A Survey of Microbial Popluations in Infilled Synthetic Turf Fields
Staphylococcus aureus is a bacterium that is a common inhabitant of human skin and can cause various types of skin or soft tissue infections (Marples, et al, 1990). S. aureus has also been implicated in certain types of food poisoning (Bennet and Lancette, 1998) and in serious medical problems such as toxic shock syndrome. Strains of S. aureus that are resistant to common antibiotics are becoming more common, particularly in medical settings. There have been reports recently of methicillin-resistant S. aureus causing infection in athletes (Begier, et al, 2004). With the increase in athlete infections, there is growing concern regarding the role of infilled turf systems (Seppa, 2005). While there is some indication that the source of these bacteria may be more closely associated with locker room activity than with the infill system (Begier, et al, 2004; Kazakova, et al, 2005), conclusive evidence is not currently available.

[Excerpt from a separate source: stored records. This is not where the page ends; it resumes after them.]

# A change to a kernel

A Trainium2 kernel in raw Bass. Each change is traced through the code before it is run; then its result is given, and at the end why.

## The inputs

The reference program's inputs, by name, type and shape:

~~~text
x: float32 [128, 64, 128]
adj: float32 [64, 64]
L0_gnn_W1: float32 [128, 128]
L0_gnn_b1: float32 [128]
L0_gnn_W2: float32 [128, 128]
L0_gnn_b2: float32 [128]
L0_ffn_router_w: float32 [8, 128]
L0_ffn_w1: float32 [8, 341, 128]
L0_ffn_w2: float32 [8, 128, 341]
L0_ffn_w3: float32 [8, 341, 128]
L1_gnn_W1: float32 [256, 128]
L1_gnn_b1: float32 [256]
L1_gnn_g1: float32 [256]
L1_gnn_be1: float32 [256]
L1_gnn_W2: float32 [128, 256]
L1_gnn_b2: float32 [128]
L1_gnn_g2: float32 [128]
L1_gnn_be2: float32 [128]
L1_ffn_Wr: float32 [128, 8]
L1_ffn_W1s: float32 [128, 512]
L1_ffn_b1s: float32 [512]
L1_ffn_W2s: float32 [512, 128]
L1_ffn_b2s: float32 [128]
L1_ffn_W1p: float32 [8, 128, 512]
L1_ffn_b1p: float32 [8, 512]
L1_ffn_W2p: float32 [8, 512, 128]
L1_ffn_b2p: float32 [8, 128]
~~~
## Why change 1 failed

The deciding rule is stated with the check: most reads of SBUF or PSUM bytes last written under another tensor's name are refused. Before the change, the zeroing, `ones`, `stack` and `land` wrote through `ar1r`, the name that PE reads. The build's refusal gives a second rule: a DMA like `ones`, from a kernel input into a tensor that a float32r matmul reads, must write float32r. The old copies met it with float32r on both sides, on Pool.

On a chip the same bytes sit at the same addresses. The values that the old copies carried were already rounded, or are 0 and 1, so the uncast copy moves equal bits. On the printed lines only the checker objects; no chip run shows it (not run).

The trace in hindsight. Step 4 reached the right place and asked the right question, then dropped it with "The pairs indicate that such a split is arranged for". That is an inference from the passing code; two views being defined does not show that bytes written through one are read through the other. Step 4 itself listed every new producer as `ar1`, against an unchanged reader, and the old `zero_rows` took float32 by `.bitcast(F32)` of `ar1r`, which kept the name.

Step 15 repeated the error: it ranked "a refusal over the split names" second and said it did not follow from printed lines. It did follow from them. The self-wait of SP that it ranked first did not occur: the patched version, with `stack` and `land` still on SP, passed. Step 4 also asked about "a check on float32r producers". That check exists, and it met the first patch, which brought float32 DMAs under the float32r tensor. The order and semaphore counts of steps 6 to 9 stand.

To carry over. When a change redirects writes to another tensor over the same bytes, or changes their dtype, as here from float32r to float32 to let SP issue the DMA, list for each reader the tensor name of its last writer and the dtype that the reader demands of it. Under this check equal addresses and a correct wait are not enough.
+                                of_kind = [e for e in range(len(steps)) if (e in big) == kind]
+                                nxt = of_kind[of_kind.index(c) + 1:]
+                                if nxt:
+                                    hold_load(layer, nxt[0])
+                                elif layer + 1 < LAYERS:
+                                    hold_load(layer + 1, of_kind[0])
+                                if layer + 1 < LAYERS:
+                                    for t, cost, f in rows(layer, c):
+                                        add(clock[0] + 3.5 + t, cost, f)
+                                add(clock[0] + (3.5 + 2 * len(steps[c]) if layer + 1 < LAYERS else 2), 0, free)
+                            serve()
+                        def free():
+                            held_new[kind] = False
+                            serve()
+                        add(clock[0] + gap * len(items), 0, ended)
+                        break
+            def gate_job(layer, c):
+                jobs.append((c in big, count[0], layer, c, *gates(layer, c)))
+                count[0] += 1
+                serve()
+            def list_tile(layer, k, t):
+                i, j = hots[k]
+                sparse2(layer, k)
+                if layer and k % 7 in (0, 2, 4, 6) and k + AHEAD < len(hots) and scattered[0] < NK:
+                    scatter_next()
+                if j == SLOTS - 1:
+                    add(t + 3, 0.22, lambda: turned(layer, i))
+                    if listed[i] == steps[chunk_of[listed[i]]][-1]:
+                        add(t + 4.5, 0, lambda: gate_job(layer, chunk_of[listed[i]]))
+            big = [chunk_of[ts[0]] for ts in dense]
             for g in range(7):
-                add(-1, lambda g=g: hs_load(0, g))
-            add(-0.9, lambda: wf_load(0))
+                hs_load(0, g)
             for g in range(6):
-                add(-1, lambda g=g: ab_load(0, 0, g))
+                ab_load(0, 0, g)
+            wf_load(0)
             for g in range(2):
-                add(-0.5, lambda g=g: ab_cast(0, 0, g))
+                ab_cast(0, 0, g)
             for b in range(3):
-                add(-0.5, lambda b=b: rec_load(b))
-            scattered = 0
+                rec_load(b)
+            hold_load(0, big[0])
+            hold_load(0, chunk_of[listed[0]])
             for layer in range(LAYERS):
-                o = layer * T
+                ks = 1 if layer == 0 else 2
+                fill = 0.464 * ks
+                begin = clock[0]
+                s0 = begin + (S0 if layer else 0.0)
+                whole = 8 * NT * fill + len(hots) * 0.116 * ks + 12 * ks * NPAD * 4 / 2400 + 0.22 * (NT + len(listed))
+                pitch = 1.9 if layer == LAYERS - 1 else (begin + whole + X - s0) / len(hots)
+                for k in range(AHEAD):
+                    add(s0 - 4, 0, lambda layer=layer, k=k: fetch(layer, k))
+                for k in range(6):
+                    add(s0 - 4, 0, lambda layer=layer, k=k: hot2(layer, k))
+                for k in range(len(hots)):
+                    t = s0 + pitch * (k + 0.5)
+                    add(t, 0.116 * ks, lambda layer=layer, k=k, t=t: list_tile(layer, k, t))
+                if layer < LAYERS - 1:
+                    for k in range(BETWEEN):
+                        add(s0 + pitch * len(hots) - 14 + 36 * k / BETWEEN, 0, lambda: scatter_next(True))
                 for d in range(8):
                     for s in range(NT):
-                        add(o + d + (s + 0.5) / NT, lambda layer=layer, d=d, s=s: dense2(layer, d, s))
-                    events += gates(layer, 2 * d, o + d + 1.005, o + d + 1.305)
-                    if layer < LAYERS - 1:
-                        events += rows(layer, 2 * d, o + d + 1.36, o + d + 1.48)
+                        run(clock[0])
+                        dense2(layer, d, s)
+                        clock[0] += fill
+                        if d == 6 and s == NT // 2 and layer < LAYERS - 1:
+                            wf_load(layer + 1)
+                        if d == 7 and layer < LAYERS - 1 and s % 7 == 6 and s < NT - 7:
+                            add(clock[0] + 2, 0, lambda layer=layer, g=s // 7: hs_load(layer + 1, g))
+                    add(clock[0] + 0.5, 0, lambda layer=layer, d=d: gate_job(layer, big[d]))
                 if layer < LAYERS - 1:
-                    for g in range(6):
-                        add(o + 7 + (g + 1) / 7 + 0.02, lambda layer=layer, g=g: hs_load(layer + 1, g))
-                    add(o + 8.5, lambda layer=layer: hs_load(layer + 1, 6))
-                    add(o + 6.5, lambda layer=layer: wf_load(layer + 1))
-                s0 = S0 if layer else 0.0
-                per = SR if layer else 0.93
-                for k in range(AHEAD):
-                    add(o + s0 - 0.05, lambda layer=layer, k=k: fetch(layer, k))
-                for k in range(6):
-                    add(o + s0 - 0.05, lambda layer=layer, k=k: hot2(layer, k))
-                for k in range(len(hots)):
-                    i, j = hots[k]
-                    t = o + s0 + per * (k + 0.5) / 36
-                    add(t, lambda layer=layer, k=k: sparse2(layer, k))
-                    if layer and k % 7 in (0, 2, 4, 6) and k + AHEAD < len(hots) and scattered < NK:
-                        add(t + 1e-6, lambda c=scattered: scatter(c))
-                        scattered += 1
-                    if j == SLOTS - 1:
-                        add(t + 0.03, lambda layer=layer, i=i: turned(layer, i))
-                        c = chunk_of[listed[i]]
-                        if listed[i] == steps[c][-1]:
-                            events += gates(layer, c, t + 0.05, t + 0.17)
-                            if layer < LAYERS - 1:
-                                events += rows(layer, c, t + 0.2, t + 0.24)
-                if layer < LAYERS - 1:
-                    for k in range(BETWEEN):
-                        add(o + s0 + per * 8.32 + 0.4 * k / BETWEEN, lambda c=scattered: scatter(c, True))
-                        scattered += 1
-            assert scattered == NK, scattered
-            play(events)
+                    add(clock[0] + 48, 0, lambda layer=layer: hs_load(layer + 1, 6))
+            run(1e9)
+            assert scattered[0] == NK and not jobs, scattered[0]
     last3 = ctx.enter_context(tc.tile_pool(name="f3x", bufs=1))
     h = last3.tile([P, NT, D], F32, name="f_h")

The objective of this survey was to determine the microbial population of several infilled synthetic turf systems as well as natural turfgrass fields. In addition, other surfaces from public areas and from an athletic training facility were also sampled. Colonies suspected to be S. aureus were positively or negatively identified.
Materials & Methods
All samples in this study were collected between June 15 and June 30, 2006. Infilled synthetic turf systems were located at facilities in Pennsylvania and were in use by all levels of play ranging from elementary to professional athletes. Infill material samples were collected from both a ‘high use’ and a ‘low use’ area of each field. A ‘high use’ area typically was a goal mouth or, for a football only field, an area between the 30- and 40-yard lines between the hash marks. A ‘low use’ area was typically an area toward the edge of the field (but within the field of play) or an end zone. Approximately 2–3 ml of infill material were removed from each area of the field using a sterile test tube inserted directly into the infill. Pile fiber samples were also collected from many fields by clipping several fibers from the backing and transferring the fibers to a sterile test tube. Samples were stored in a cooler and processed as soon after collection as possible.
Approximately 0.075 g of infill material was transferred to a test tube containing 10 ml sterile 0.1% peptone broth. The sample was agitated for 30 seconds Serial dilutions of each sample were plated up to 10-3 on both R2A agar for total organism populations and Baird-Parker agar, a selective media for Staphylococcus (Bennet and Lancette, 1998). Duplicate platings were made for each media and each dilution. Petri plates were parafilmed and incubated at room temperature and colony counts were made 72 hours after processing. Samples on Baird-Parker agar were also observed again after 5 days. Calculations were then made to determine the number of colony forming units (CFU) per gram of infill material.
For comparison purposes, soil samples were also collected from a native soil and a sand based natural turfgrass athletic field. Samples were processed in the same manner as the infill material samples with 0.2 grams of soil being used for processing.
Sampling of Other Surfaces
Samples were collected from common surfaces in public areas as well as from various surfaces in an athletic training area. Samples were collected by swabbing surfaces with sterile cotton swabs. Random individuals were also tested by swabbing hands and/ or face. Both R2A and Baird-Parker agar plates were wiped with the sterile swabs. Plates were incubated at room temperature and colony counts were conducted after 72 hours for R2A agar and again at 5 days for Baird-Parker media.
Identification of Staphylococcus aureus colonies
Gram stains and latex agglutination tests (Essers and Radebold, 1980) were performed on colonies suspected of being S. aureus. Several potential S. aureus colonies isolated from hand and facial swabs were also included in the testing.